Although patient-sourced cardiac stem cells repair damaged myocardium, the extent to which medical co-morbidities influence cardiac-derived cell products is uncertain. Therefore, we investigated the influence of atherosclerotic risk factors on the regenerative performance of human cardiac explant-derived cells (EDCs).

Methods

In this study, the Long Term Stratification for survivors of acute coronary syndromes model was used to quantify the burden of cardiovascular risk factors within a group of patients with established atherosclerosis. EDCs were cultured from human atrial appendages and injected into immunodeficient mice 7 days post-left coronary ligation. Cytokine arrays and enzyme linked immunoassays were used to determine the release of cytokines by EDCs in vitro, and echocardiography was used to determine regenerative capabilities in vivo.

Results

EDCs sourced from patients with more cardiovascular risk factors demonstrated a negative correlation with production of pro-healing cytokines (such as stromal cell derived factor 1α) and exosomes which had negative effects on the promotion of angiogenesis and chemotaxis. Reductions in exosomes and pro-healing cytokines with accumulating medical co-morbidities were associated with increases in production of the pro-inflammatory cytokine interleukin-6 (IL-6) by EDCs. Increased patient co-morbidities were also correlated with significant attenuation in improvements of left ventricular ejection fraction.

Conclusions

The regenerative performance of the earliest precursor cell population cultured from human explant tissue declines with accumulating medical co-morbidities. This effect is associated with diminished production of pro-cardiogenic cytokines and exosomes while IL-6 is markedly increased. Predictors of cardiac events demonstrated a lower capacity to support angiogenesis and repair injured myocardium in a mouse model of myocardial infarction.
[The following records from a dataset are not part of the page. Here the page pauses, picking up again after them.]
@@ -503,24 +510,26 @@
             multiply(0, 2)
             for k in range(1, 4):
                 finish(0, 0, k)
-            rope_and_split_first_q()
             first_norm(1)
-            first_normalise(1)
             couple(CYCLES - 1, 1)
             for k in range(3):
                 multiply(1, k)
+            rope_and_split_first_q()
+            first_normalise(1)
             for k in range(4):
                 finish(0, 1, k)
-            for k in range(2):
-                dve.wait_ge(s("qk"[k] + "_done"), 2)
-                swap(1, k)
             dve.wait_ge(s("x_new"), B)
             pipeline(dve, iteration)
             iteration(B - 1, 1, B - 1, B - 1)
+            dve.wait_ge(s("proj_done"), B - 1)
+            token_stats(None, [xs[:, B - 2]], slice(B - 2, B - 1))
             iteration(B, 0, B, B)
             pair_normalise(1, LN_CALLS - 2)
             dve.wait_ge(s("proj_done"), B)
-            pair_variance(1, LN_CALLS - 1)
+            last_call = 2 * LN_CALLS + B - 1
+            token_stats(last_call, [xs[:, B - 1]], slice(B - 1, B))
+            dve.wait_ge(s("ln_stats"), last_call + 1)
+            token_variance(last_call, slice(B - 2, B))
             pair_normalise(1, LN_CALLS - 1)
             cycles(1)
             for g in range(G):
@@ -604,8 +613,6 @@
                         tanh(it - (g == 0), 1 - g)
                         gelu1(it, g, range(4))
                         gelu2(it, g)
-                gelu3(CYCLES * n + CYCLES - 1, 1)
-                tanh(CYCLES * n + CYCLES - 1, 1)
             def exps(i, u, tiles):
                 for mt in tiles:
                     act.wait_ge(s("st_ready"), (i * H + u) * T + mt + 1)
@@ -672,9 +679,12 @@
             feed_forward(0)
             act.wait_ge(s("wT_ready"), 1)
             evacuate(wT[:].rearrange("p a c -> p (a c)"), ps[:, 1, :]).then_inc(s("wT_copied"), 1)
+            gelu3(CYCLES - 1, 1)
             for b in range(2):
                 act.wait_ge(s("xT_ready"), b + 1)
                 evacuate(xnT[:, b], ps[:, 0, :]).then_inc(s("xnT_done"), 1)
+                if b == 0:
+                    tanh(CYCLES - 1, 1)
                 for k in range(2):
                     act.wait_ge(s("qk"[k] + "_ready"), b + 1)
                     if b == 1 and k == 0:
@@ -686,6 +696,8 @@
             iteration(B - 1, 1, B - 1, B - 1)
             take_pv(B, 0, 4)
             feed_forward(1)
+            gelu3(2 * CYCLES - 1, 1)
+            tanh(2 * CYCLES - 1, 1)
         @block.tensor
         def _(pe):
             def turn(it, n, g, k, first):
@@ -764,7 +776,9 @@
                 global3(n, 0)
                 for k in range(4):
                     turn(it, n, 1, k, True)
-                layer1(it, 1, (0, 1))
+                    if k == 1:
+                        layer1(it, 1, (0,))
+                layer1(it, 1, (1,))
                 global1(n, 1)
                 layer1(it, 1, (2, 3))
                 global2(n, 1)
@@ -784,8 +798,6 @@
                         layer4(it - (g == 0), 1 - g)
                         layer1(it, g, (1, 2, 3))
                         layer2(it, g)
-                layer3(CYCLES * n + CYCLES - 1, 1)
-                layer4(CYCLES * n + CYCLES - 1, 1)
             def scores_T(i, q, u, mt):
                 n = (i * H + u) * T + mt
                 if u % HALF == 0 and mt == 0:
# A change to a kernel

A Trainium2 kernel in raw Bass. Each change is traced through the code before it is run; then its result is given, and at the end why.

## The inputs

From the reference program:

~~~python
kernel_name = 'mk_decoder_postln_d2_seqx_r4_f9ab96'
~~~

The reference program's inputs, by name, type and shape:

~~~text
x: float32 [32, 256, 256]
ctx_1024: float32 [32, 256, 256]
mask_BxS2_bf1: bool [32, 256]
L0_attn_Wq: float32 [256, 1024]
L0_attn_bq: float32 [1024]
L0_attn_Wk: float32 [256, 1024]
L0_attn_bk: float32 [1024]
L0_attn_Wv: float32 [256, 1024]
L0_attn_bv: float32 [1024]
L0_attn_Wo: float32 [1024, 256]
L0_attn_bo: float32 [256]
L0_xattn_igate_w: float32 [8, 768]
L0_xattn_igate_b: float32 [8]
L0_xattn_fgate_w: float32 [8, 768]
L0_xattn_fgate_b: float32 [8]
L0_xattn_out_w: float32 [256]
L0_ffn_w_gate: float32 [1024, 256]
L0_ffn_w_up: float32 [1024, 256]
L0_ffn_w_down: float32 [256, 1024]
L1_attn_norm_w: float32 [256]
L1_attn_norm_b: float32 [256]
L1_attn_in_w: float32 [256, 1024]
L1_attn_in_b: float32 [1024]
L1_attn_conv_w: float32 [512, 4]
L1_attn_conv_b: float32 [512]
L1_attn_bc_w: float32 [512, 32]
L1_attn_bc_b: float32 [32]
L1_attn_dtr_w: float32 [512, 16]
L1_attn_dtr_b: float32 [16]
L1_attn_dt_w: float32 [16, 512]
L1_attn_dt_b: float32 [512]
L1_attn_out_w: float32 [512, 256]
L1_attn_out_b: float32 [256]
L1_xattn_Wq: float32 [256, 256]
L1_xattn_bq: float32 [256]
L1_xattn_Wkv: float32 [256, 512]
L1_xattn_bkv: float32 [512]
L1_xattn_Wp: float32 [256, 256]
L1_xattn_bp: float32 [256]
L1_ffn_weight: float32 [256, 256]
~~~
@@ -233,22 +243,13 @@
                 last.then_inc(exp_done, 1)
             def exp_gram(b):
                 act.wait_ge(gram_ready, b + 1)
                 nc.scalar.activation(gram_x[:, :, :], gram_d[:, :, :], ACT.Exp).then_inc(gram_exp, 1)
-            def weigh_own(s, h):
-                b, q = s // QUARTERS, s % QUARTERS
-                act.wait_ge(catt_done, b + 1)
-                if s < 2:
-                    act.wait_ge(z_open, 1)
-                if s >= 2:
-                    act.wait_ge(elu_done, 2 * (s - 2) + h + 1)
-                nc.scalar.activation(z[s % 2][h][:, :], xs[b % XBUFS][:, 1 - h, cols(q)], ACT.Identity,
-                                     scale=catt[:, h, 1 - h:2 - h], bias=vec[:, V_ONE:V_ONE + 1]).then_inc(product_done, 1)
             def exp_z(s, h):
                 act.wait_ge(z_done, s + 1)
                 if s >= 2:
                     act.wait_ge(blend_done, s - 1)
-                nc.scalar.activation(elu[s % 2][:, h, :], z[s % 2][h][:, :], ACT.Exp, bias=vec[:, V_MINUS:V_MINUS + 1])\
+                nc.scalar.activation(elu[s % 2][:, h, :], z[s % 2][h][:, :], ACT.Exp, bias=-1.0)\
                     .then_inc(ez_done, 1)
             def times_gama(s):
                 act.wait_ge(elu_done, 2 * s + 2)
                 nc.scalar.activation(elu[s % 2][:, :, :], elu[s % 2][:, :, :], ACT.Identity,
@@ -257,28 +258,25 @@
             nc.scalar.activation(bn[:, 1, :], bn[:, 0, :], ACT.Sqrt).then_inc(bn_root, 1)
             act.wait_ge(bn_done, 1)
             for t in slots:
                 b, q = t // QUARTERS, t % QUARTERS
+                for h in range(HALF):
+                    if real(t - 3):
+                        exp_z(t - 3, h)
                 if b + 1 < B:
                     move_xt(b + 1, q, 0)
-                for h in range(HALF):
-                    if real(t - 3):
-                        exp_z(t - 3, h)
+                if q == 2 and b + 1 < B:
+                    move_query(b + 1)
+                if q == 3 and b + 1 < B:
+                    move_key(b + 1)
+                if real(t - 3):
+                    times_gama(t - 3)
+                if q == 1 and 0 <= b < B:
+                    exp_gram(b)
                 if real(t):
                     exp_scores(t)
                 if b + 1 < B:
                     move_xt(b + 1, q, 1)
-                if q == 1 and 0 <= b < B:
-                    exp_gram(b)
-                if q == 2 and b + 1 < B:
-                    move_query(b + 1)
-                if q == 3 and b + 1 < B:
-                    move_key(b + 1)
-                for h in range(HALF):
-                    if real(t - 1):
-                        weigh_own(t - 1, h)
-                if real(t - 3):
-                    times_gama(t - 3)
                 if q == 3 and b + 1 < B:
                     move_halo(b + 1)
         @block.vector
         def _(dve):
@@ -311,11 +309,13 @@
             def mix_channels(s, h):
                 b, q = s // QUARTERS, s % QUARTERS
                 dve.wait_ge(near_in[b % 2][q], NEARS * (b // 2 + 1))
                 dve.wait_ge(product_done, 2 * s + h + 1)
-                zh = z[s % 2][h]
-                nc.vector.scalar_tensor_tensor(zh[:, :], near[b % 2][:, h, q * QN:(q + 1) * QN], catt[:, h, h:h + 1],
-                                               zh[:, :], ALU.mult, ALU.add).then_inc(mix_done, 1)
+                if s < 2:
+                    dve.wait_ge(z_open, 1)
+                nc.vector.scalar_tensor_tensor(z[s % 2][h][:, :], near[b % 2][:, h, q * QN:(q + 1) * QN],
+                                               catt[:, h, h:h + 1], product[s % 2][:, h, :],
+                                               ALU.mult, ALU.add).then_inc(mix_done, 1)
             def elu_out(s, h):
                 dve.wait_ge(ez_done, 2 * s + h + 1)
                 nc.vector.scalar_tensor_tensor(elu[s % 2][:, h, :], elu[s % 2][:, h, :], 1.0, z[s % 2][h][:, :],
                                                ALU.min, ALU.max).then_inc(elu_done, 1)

Electronic supplementary material

The online version of this article (doi:10.1186/s13287-016-0321-4) contains supplementary material, which is available to authorized users.

Keywords: Stem cell, Heart failure, Cell transplantation, Cytokine

Background

A decade of progress towards understanding cardiac stem cell mediated repair of damaged myocardium has borne fruit with the recent completion of two phase 1 clinical trials [1, 2]. Despite this promise, significant hurdles remain before cardiac-derived cell therapy can be effectively translated to the clinic. One of the most significant barriers to this technology surrounds the effect of patient comorbidities on the regenerative capacity of ex vivo stem cells cultured directly from patient tissue specimens– the very same individuals who will likely require this therapy in the future. In other organ stem cells, increasing chronological age and co-morbidities have been shown to inhibit performance but the degree to which this translates to first generation cardiac stem cell products remains poorly defined [3].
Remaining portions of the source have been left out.